Bradesco BBI compra 14,86% da Motiva (MOTV3) do Grupo Mover em recuperação

Bradesco BBI compra fatia de 14,86% na Motiva (MOTV3) do Grupo Mover em recuperação judicial

Renova Invest · 28 de julho de 2026

Bradesco BBI fecha acordo para comprar fatia do Grupo Mover na Motiva

O Banco Bradesco BBI S.A. assinou documentos vinculantes e definitivos para adquirir a totalidade das ações detidas pelo Grupo Mover na Motiva Infraestrutura de Mobilidade S.A. (B3: MOTV3). A operação, formalizada em 28 de julho de 2026, envolve 300.149.832 ações ordinárias, nominativas e sem valor nominal, representativas de aproximadamente 14,86% do capital social da companhia.
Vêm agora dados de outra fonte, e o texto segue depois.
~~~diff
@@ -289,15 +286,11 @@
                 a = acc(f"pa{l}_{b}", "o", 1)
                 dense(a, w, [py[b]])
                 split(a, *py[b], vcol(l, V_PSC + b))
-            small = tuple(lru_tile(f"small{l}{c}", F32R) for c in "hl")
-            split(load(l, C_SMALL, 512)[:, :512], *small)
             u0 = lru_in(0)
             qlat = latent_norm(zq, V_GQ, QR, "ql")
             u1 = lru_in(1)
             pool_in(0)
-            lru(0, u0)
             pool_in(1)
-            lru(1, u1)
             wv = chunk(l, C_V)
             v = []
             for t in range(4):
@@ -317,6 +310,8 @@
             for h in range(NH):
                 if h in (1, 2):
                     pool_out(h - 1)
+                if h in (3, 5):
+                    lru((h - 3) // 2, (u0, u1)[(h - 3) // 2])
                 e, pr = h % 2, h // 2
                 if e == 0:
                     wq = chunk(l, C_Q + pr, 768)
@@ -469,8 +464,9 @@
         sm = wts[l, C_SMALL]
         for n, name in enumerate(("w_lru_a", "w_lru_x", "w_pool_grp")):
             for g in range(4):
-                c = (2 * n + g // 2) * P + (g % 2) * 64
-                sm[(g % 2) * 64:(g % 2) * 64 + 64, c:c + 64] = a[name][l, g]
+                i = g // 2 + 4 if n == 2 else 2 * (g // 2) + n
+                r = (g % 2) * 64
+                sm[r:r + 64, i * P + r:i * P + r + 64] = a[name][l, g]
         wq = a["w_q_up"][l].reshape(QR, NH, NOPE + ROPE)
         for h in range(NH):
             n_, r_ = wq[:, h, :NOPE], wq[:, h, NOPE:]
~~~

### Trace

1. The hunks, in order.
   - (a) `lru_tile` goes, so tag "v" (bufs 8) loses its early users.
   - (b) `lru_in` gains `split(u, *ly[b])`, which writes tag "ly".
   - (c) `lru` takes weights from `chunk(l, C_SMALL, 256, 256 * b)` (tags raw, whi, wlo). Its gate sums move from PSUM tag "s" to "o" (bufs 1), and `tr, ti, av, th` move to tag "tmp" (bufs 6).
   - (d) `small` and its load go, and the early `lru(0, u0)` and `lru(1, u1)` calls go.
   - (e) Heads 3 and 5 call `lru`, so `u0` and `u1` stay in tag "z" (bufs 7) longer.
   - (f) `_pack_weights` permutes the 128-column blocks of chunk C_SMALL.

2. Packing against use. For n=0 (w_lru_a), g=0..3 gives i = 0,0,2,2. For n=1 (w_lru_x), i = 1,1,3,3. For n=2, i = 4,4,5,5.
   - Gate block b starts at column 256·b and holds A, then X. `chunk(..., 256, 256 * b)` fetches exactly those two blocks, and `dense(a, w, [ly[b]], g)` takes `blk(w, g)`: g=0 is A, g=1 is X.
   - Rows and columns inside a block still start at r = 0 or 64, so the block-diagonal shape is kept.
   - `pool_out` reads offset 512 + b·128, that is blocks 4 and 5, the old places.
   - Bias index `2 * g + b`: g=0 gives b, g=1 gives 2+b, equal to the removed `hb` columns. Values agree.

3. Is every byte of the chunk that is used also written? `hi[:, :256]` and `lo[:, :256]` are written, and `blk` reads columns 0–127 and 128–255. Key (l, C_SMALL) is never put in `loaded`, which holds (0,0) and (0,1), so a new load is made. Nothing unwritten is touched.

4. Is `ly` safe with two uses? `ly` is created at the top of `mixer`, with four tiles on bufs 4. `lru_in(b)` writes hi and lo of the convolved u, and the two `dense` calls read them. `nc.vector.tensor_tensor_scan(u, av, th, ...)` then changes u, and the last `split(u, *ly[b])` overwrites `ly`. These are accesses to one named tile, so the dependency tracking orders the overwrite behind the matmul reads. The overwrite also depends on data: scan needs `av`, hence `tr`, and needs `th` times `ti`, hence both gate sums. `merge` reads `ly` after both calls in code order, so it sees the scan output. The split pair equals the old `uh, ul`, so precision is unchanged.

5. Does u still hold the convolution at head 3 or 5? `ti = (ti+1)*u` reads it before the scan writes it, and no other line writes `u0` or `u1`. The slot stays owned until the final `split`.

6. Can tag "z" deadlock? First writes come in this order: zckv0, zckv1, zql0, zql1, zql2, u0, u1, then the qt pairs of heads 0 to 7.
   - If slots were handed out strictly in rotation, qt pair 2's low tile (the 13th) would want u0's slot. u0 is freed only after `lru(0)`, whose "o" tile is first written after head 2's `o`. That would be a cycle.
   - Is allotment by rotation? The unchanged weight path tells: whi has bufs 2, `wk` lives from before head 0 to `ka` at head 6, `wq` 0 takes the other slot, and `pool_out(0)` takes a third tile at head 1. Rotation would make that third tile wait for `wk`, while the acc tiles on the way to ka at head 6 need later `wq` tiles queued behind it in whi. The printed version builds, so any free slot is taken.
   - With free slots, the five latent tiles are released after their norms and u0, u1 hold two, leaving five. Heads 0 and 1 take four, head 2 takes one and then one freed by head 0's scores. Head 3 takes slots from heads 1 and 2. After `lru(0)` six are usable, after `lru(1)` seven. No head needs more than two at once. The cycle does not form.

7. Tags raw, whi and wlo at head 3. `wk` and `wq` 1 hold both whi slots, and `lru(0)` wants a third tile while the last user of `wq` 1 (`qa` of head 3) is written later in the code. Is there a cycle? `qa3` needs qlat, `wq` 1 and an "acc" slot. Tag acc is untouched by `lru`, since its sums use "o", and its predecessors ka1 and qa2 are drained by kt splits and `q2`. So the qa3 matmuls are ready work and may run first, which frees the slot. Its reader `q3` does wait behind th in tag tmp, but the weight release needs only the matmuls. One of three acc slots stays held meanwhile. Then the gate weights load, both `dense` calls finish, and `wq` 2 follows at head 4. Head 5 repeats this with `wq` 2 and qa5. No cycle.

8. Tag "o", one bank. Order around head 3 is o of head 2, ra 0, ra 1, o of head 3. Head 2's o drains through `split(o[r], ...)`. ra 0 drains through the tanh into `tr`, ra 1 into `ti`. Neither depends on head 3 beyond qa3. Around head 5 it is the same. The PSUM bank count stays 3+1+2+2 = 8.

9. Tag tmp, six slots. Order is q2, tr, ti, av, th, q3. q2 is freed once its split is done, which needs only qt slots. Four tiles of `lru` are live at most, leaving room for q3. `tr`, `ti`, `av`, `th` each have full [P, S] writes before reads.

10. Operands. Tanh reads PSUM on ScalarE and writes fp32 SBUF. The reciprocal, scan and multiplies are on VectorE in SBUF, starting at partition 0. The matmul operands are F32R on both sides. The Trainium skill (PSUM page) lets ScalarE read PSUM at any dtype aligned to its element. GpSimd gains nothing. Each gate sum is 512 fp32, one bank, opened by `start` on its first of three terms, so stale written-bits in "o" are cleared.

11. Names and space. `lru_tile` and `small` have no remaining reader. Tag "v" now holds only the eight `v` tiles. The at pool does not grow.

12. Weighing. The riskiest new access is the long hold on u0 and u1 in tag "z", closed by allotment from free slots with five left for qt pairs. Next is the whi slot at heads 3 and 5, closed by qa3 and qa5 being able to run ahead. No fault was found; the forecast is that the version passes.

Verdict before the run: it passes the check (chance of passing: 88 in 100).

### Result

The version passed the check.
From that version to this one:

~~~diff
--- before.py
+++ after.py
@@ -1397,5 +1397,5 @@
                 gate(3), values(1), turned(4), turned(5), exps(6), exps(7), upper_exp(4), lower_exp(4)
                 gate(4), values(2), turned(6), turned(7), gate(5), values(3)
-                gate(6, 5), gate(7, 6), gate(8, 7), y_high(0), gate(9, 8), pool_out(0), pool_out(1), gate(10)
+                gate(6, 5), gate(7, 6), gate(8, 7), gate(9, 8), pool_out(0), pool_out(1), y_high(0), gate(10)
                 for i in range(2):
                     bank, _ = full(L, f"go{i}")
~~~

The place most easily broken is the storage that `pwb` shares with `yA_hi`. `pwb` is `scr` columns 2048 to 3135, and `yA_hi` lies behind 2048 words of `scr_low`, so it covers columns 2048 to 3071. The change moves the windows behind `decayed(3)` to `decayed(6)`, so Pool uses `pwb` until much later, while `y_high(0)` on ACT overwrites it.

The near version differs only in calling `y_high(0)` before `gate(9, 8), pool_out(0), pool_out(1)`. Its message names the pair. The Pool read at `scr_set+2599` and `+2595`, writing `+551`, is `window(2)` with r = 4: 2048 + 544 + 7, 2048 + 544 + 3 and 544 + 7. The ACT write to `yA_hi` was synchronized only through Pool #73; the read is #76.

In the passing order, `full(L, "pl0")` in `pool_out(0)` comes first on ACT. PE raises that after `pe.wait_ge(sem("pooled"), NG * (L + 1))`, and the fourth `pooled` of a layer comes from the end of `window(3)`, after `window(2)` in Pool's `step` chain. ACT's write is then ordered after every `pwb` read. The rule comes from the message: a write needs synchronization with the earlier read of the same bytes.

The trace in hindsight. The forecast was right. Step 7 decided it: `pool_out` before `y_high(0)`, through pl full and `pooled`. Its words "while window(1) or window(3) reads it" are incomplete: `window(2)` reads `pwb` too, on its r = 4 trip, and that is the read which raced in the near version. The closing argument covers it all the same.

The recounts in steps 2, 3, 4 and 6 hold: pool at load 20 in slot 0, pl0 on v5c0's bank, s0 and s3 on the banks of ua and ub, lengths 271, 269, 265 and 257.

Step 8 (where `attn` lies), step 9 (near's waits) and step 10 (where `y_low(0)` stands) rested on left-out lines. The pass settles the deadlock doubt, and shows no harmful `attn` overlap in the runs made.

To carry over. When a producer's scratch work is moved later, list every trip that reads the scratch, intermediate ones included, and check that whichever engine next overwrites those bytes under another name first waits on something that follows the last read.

O fato relevante foi protocolado pela Motiva na mesma data, em cumprimento à Resolução CVM nº 44/2021, e é continuação de comunicados anteriores publicados em 27 de abril de 2026 e 25 de junho de 2026.

A alienação parte das acionistas Sucea Participações S.A. – Em Recuperação Judicial e Sincro Participações S.A. – Em Recuperação Judicial, os dois veículos que compõem o Grupo Mover no quadro acionário da Motiva. A consumação do negócio permanece condicionada à obtenção de aprovações governamentais aplicáveis e ao cumprimento das demais condições precedentes previstas nos documentos definitivos, usuais em transações dessa natureza.

Uma saga em três atos: do direito de preferência ao acordo definitivo

A venda para o Bradesco BBI não surgiu de uma decisão isolada: é o desfecho de um processo que se arrasta publicamente desde abril de 2026. Em 27 de abril daquele ano, a Motiva divulgou o primeiro fato relevante sobre o tema, tornando público que o Grupo Mover avaliava a alienação de sua participação no âmbito do Plano de Recuperação Judicial das empresas do grupo. Em 24 de junho de 2026, nova notificação chegou à companhia: o Bradesco BBI havia apresentado oferta vinculante pelas ações — em substituição a uma proposta anterior — e o prazo para exercício do direito de preferência previsto no Acordo de Acionistas, celebrado originalmente em 5 de julho de 2022, havia sido aberto formalmente aos demais signatários.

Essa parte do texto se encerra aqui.